5 HISTORY AND PROSPECTS

5.1. BRIEF PROFILE

5.1.1. The Offerors

Saif Holdings Limited

Saif Holdings Limited ("SHL") was incorporated on February 4, 1993, and is the parent company of SPL.
SHL defines and reviews the business and investment activities of the Saif Group and provides consultancy
and other related services to associated companies.

SHL investment portfolio includes:

• Textiles (Saif Textile Mills Limited, Kohat Textile Mills Limited, Mediterranean Textile Company);

• Power generation (Saif Power Limited)

• Oil and Gas Exploration (Saif Energy Limited)

• Information Technology (Softech Systems Private Limited)

• Healthcare Services (Saif Healthcare Limited)

• Real Estate (Utopia Developers Private Limited, Elite Estates Private Limited) &

• Environmental Management (Lahore Compost Private Limited)

SHL undertakes the following work:

a. Building networks with project partners and achieving shared objectives through the utilization of synergies;

b. Managing network and alliance development;

c. Assisting in Governmental & Regulatory Relations services;

d. Providing strategic assistance and advisory services on asset acquisition and procurement;

e. Nurturing an enterprise culture throughout the organization;

f.
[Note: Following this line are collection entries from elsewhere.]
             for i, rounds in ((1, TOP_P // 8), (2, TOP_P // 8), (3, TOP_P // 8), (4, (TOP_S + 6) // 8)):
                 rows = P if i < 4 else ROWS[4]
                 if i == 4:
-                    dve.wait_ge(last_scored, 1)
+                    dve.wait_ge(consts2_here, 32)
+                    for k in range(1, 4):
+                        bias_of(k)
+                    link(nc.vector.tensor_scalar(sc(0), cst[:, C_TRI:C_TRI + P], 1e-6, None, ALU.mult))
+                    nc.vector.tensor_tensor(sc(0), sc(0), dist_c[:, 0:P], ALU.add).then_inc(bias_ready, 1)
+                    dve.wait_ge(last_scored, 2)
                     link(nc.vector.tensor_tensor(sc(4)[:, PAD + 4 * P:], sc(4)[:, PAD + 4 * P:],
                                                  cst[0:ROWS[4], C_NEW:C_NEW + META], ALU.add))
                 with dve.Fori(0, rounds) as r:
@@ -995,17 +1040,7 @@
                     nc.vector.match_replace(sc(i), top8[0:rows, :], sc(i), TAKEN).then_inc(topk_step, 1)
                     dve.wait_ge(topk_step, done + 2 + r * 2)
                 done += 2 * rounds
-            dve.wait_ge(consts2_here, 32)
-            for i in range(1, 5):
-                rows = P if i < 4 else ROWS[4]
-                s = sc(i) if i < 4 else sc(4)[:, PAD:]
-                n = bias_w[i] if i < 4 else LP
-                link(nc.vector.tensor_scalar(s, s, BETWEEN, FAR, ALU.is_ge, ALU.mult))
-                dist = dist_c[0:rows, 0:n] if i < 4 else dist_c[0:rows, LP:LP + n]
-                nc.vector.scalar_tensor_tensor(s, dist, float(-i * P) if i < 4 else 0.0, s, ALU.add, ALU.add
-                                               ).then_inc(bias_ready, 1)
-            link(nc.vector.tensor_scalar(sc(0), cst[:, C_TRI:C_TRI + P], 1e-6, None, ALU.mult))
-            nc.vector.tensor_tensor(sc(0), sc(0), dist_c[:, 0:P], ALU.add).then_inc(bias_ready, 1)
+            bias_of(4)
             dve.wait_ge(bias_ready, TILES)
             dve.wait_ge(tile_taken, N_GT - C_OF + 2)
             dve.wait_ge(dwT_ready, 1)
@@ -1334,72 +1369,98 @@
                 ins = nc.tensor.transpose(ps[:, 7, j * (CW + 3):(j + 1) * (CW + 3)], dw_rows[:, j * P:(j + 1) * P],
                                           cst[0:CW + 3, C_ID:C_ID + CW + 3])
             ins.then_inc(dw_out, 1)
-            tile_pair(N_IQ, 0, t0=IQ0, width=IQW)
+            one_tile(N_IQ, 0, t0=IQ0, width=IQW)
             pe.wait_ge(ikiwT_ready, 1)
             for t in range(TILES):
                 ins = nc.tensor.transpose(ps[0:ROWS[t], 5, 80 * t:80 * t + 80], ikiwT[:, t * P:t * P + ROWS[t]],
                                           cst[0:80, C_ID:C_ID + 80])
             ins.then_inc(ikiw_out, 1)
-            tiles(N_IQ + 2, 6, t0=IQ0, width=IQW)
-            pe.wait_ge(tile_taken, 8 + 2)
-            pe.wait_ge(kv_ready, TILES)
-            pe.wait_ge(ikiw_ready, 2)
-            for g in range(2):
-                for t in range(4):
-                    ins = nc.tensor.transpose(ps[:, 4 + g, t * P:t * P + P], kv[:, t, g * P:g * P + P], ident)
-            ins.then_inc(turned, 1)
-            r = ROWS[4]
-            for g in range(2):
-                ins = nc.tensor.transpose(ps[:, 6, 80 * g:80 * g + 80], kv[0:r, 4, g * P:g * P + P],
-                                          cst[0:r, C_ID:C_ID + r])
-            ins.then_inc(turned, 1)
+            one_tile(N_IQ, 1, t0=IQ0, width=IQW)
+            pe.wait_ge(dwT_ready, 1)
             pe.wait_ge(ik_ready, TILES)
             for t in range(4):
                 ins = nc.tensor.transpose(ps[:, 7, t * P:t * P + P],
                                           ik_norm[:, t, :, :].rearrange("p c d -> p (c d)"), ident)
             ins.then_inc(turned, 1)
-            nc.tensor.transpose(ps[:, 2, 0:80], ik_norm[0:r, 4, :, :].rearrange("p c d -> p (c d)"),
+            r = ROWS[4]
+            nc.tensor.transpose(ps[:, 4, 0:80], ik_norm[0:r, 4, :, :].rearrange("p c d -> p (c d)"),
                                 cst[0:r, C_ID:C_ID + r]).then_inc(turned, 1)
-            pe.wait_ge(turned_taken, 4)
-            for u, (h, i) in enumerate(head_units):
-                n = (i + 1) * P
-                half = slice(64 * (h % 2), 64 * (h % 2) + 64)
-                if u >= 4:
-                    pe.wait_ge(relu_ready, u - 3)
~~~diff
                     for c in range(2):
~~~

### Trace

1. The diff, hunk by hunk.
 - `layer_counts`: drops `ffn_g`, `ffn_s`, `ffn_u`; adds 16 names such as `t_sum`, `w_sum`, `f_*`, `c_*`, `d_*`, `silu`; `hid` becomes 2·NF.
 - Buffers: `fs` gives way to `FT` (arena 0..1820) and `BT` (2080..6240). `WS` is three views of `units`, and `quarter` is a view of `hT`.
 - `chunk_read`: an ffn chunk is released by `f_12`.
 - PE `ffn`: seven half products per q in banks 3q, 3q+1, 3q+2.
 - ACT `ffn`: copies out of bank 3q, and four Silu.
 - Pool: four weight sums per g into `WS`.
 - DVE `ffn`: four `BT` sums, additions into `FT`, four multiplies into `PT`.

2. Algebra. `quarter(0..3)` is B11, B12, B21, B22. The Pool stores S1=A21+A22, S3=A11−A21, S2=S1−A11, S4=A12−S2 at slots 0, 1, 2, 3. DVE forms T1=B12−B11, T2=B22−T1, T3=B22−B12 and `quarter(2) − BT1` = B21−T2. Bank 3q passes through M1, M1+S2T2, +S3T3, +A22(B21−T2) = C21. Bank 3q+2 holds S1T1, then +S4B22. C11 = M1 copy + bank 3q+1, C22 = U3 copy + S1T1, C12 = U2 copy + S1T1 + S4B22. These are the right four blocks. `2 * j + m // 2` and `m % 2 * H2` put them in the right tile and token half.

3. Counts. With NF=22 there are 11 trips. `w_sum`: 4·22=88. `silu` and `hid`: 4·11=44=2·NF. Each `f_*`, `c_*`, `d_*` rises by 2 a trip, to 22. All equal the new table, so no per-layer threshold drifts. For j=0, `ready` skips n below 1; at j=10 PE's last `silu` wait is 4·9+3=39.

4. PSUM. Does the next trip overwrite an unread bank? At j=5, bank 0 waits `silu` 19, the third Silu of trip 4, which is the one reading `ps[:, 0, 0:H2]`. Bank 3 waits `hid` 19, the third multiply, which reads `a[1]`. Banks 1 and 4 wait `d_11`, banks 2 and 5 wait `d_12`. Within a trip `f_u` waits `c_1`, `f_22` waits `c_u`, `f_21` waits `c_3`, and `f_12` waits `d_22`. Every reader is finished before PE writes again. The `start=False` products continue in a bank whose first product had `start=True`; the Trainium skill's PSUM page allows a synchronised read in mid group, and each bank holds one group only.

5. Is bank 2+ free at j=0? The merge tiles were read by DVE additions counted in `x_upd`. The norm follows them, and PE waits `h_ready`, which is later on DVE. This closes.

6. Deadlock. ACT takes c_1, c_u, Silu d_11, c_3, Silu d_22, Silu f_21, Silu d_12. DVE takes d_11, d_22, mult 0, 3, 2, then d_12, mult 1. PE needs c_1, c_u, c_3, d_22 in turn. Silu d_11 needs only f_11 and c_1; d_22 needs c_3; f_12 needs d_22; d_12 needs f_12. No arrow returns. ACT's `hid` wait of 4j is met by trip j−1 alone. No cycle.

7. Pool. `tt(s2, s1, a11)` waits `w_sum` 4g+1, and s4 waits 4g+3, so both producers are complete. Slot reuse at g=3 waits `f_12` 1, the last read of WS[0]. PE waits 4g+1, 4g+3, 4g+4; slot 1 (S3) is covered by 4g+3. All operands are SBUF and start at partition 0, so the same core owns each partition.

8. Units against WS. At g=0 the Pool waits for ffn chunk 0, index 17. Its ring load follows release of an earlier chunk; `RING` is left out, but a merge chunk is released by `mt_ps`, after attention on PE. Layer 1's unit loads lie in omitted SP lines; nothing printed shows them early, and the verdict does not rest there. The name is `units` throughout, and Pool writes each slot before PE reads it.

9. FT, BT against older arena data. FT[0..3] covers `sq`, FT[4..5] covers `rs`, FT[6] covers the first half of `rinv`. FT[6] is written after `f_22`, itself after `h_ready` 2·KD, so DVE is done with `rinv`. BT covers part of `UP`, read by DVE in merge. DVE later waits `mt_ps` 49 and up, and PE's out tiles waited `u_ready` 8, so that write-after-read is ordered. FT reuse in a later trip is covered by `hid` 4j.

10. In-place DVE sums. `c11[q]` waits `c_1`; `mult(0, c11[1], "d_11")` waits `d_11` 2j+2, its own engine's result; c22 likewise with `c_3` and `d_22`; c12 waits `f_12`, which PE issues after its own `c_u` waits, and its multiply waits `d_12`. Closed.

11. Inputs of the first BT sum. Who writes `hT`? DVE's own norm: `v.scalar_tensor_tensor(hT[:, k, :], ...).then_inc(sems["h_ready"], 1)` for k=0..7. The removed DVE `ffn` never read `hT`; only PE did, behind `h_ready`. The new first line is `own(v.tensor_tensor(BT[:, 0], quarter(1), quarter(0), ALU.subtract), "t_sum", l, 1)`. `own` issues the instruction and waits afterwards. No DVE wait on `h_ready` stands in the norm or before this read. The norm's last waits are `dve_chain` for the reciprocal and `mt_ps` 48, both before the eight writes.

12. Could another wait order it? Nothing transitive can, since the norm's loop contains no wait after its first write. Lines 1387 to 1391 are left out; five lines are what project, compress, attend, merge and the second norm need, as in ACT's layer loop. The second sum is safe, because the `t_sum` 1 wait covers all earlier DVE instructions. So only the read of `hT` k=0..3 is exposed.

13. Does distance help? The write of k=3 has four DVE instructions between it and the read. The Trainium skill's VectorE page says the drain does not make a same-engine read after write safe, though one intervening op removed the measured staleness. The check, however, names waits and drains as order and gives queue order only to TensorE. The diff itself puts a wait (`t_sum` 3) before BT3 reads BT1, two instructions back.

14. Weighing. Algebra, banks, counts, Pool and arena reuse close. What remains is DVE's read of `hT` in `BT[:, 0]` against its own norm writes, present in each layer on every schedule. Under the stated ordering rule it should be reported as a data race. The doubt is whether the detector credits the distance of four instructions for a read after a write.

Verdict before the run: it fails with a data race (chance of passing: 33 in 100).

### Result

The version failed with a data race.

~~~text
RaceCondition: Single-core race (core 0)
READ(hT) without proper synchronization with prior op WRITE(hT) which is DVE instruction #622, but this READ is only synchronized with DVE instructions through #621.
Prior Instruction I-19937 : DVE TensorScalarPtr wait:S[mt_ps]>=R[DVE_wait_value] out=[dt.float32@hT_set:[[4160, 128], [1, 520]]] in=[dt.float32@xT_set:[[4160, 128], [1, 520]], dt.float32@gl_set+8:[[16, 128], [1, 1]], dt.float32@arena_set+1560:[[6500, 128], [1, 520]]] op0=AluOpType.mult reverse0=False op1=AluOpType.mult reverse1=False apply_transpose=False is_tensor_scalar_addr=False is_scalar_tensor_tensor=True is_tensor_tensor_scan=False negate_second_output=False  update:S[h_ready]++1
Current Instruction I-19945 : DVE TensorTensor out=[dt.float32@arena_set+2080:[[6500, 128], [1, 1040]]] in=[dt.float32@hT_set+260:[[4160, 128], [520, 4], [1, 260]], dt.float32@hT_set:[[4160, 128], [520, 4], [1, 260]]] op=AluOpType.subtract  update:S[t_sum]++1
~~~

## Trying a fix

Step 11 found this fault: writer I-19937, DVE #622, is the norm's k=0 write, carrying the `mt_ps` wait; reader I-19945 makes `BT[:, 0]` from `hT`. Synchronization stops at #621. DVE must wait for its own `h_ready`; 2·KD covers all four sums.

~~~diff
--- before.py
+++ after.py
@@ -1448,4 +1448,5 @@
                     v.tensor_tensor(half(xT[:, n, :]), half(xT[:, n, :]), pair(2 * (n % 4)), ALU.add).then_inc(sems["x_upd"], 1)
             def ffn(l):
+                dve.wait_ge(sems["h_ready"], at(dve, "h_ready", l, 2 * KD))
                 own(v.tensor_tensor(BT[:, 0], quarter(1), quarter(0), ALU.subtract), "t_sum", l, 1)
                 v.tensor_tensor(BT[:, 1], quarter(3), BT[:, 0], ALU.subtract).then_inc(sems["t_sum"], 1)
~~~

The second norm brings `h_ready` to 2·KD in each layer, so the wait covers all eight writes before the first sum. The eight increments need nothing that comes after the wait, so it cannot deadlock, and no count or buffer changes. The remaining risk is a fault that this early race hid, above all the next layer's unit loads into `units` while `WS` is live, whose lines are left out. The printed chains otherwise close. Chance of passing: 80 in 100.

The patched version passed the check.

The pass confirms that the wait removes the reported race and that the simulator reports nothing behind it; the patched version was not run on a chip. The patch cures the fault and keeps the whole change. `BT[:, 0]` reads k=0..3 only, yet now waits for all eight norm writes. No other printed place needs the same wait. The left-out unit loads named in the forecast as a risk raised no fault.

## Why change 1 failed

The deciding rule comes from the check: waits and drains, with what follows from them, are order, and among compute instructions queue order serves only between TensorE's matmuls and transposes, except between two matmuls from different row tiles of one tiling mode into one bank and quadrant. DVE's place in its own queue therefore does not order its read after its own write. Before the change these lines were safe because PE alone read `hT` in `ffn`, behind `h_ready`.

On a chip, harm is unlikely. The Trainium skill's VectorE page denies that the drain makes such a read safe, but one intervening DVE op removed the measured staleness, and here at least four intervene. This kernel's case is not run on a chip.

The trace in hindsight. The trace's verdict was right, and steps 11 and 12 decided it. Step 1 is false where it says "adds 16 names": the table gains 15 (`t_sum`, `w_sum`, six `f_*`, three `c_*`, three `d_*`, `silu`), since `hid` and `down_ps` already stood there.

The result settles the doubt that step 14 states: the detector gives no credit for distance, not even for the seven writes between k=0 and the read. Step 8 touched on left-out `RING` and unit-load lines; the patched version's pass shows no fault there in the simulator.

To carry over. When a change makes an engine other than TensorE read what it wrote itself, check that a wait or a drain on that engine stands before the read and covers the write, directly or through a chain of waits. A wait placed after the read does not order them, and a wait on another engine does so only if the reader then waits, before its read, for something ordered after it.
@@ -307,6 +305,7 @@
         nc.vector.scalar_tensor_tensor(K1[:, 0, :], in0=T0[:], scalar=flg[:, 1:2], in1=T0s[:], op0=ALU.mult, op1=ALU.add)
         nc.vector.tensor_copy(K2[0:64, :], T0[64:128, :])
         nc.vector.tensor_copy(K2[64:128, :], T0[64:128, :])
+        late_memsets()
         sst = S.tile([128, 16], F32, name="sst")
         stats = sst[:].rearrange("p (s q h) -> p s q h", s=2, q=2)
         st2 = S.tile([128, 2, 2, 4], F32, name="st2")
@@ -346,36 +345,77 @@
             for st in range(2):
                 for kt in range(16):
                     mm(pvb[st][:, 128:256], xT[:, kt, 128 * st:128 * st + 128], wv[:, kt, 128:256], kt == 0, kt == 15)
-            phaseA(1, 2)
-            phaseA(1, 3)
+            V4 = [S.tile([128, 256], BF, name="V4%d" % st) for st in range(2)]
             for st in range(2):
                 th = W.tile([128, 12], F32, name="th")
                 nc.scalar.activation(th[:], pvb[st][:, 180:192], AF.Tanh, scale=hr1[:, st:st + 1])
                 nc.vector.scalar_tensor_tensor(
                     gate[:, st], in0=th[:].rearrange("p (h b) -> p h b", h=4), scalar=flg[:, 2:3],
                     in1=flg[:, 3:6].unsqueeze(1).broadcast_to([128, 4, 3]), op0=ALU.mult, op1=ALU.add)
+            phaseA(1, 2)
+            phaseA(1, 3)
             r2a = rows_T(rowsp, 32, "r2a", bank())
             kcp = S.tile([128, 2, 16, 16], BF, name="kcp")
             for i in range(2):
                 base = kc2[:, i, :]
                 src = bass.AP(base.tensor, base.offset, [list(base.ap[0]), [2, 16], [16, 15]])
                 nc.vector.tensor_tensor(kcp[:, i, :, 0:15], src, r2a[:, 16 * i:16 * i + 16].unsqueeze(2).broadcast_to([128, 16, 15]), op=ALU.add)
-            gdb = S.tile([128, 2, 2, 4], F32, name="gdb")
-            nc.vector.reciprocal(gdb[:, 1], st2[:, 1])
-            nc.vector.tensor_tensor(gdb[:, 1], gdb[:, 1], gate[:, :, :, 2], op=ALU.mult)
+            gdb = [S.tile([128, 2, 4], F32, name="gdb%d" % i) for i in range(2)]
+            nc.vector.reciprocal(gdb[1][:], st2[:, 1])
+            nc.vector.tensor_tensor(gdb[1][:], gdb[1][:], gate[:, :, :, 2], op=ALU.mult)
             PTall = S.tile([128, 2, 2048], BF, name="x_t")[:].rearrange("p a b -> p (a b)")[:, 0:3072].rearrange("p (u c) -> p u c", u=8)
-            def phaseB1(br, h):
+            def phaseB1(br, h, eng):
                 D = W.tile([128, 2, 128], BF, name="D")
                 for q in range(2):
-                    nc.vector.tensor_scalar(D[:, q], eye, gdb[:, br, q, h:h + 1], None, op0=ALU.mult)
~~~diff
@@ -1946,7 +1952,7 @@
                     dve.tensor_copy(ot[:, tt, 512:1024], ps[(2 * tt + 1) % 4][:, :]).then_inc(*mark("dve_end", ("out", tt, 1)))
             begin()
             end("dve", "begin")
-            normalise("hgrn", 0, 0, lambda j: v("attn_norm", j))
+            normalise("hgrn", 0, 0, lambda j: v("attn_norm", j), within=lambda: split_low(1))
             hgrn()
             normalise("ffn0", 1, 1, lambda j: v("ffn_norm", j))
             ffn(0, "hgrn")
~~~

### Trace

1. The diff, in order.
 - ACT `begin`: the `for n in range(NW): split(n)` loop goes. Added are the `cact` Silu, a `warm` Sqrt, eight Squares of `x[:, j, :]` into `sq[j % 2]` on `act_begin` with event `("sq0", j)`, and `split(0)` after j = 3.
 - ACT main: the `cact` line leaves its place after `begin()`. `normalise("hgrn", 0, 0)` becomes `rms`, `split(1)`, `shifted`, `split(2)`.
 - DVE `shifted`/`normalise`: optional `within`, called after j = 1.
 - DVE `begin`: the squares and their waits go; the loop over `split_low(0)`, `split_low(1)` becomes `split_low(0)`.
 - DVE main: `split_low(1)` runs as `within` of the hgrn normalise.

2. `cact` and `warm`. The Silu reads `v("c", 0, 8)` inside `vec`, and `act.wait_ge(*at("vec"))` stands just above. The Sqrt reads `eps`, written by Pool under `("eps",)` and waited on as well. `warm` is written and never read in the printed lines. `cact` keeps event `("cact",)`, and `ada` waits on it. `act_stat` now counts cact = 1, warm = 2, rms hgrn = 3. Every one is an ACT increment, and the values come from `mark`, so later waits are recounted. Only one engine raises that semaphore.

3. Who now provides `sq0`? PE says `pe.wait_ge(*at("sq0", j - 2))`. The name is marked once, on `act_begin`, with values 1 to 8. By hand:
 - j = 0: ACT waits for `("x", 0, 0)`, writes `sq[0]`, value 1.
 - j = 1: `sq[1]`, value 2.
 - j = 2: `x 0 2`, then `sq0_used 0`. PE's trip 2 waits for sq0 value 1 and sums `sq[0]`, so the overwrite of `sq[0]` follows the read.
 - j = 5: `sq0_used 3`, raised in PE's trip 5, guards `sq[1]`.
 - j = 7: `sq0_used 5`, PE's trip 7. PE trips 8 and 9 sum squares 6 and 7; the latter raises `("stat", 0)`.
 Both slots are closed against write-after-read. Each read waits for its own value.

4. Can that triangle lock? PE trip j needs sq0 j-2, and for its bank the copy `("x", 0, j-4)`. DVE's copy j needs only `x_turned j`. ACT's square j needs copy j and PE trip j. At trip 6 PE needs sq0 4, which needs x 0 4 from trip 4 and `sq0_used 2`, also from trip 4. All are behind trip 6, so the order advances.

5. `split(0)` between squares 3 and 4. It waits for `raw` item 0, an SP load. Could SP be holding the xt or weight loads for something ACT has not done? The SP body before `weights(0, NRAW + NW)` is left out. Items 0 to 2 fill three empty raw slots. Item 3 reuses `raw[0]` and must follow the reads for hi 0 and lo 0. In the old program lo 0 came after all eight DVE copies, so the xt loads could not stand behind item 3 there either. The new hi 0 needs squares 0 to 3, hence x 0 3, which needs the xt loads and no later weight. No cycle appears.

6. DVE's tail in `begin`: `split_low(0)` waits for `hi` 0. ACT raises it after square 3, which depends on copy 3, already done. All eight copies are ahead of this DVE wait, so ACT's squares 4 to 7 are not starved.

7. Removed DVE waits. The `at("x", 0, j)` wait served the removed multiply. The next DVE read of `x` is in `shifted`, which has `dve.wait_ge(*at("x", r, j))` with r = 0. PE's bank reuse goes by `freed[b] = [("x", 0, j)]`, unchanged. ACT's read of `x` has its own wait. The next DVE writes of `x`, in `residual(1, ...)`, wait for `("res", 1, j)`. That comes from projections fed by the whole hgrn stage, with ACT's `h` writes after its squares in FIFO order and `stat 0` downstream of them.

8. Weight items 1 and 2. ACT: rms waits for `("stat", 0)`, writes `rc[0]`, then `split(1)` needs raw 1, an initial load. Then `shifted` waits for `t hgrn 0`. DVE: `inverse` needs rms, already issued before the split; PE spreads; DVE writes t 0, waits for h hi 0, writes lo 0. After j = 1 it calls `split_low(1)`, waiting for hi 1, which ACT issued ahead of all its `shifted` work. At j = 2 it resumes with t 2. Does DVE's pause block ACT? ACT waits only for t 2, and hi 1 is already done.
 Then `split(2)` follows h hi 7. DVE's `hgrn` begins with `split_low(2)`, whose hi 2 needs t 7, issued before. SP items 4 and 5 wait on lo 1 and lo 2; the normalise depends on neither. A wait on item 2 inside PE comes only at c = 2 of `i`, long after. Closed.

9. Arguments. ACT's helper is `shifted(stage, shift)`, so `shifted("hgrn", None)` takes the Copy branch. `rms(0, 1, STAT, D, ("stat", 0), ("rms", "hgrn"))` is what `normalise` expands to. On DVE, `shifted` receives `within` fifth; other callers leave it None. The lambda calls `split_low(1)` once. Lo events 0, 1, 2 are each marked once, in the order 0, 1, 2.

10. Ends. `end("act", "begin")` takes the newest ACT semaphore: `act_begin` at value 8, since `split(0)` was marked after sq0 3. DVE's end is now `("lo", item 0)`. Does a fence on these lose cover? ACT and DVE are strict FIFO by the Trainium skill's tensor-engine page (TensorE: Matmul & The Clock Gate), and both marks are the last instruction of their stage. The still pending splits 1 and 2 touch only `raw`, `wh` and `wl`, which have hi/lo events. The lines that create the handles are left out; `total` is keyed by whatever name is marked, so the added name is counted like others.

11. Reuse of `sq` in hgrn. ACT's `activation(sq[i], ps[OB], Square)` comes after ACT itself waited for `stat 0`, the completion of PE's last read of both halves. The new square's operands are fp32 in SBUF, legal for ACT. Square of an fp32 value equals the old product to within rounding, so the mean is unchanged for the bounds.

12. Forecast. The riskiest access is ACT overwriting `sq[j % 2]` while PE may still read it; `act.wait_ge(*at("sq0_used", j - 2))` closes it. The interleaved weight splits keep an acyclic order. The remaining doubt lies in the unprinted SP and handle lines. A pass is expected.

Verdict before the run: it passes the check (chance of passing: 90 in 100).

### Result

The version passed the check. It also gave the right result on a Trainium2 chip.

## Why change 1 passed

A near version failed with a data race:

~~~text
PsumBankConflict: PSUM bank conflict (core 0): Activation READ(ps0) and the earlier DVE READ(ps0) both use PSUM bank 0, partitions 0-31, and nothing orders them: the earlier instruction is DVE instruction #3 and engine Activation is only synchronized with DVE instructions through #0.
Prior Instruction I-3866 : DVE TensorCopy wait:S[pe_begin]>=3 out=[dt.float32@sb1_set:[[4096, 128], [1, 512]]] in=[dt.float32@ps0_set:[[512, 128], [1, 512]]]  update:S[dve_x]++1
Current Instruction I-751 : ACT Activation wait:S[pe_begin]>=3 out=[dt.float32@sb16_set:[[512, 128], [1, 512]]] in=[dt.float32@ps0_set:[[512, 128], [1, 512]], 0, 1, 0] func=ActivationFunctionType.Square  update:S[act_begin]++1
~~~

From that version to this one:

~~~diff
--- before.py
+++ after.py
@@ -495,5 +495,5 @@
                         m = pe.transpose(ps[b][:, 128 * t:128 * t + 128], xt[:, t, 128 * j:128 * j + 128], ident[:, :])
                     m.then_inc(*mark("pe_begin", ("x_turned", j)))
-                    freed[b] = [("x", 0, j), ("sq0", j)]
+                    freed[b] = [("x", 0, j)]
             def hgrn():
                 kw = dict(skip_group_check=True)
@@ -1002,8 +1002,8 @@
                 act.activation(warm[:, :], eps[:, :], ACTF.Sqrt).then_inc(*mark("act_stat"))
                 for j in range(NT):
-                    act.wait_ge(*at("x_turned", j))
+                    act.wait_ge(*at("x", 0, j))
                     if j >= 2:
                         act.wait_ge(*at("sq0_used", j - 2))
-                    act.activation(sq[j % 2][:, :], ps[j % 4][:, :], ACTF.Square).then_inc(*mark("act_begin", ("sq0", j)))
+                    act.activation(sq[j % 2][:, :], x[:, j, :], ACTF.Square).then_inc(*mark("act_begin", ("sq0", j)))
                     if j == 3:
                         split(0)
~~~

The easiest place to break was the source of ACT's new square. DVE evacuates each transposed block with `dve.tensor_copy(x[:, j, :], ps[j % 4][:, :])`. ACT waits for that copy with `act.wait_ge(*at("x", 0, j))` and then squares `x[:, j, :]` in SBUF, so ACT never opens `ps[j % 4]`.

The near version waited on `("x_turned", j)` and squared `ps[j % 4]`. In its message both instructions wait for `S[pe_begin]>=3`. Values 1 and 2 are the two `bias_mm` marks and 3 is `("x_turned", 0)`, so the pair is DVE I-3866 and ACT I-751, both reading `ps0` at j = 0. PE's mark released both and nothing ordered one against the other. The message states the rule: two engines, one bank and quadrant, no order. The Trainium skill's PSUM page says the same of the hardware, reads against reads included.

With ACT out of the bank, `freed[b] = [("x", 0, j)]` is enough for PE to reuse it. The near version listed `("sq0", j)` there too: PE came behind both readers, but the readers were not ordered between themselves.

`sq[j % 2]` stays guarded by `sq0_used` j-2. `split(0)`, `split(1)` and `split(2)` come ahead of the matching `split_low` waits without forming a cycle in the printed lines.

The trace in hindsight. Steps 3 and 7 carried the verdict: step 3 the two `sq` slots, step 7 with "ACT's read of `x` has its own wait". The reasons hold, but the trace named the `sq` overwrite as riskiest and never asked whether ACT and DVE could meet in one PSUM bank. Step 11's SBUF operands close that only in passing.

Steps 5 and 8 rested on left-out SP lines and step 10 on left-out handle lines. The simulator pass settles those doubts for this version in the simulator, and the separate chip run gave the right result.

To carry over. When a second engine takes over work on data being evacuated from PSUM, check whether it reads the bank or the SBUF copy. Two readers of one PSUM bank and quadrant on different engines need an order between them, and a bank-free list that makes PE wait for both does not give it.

Establishing the benchmark for recruitment and people development.

HL is headquartered in Islamabad, Pakistan and it has a strong corporate presence, including field operations,
anufacturing facilities and offices across Pakistan.

SHL is also the primary implementation authority of the Saif Group for programs in Human Resource
Development, IT Department and Administrative Support.

Page 39 of 88
5.1.2. The Company

SPL was incorporated in Pakistan on 11 November 2004 as a public limited company under the
Companies Ordinance 1984. The Company operates a 225 MW combined cycle thermal power project,
with a net capacity of 209 MW, under the government of Pakistan's ("GOP") power policy 2002 on
a build, own and operate basis in the Sahiwal District of Punjab. The Company is selling electricity
to NTDCL through a power purchase agreement dated 30th April 2007 (the "PPA") which has a tenor
of thirty (30) years.

SPL achieved financial close on 11th September 2007 and commercial operations date was achieved
on 30 April 2010. The principal sponsor of SPL is SHL, a holding company owned by Saif Group,
one of the leading business conglomerates in Pakistan.

The Company has completed its fourth anniversary of operations and has met all the performance
indicators satisfactorily.

5.1.3. Tariff Structure

NEPRA has determined a tariff for SPL for thirty (30) years which is the tenor of the PPA. The Tariff,
under GOP Policy, gives an equity return of 18.5% in US Dollar terms for the thirty (30) year period.
Quarterly indexations are applied by NEPRA to ensure that US$/PKRs parity and pertinent CPI/WPI
parity is adjusted to account for the 18.5% return.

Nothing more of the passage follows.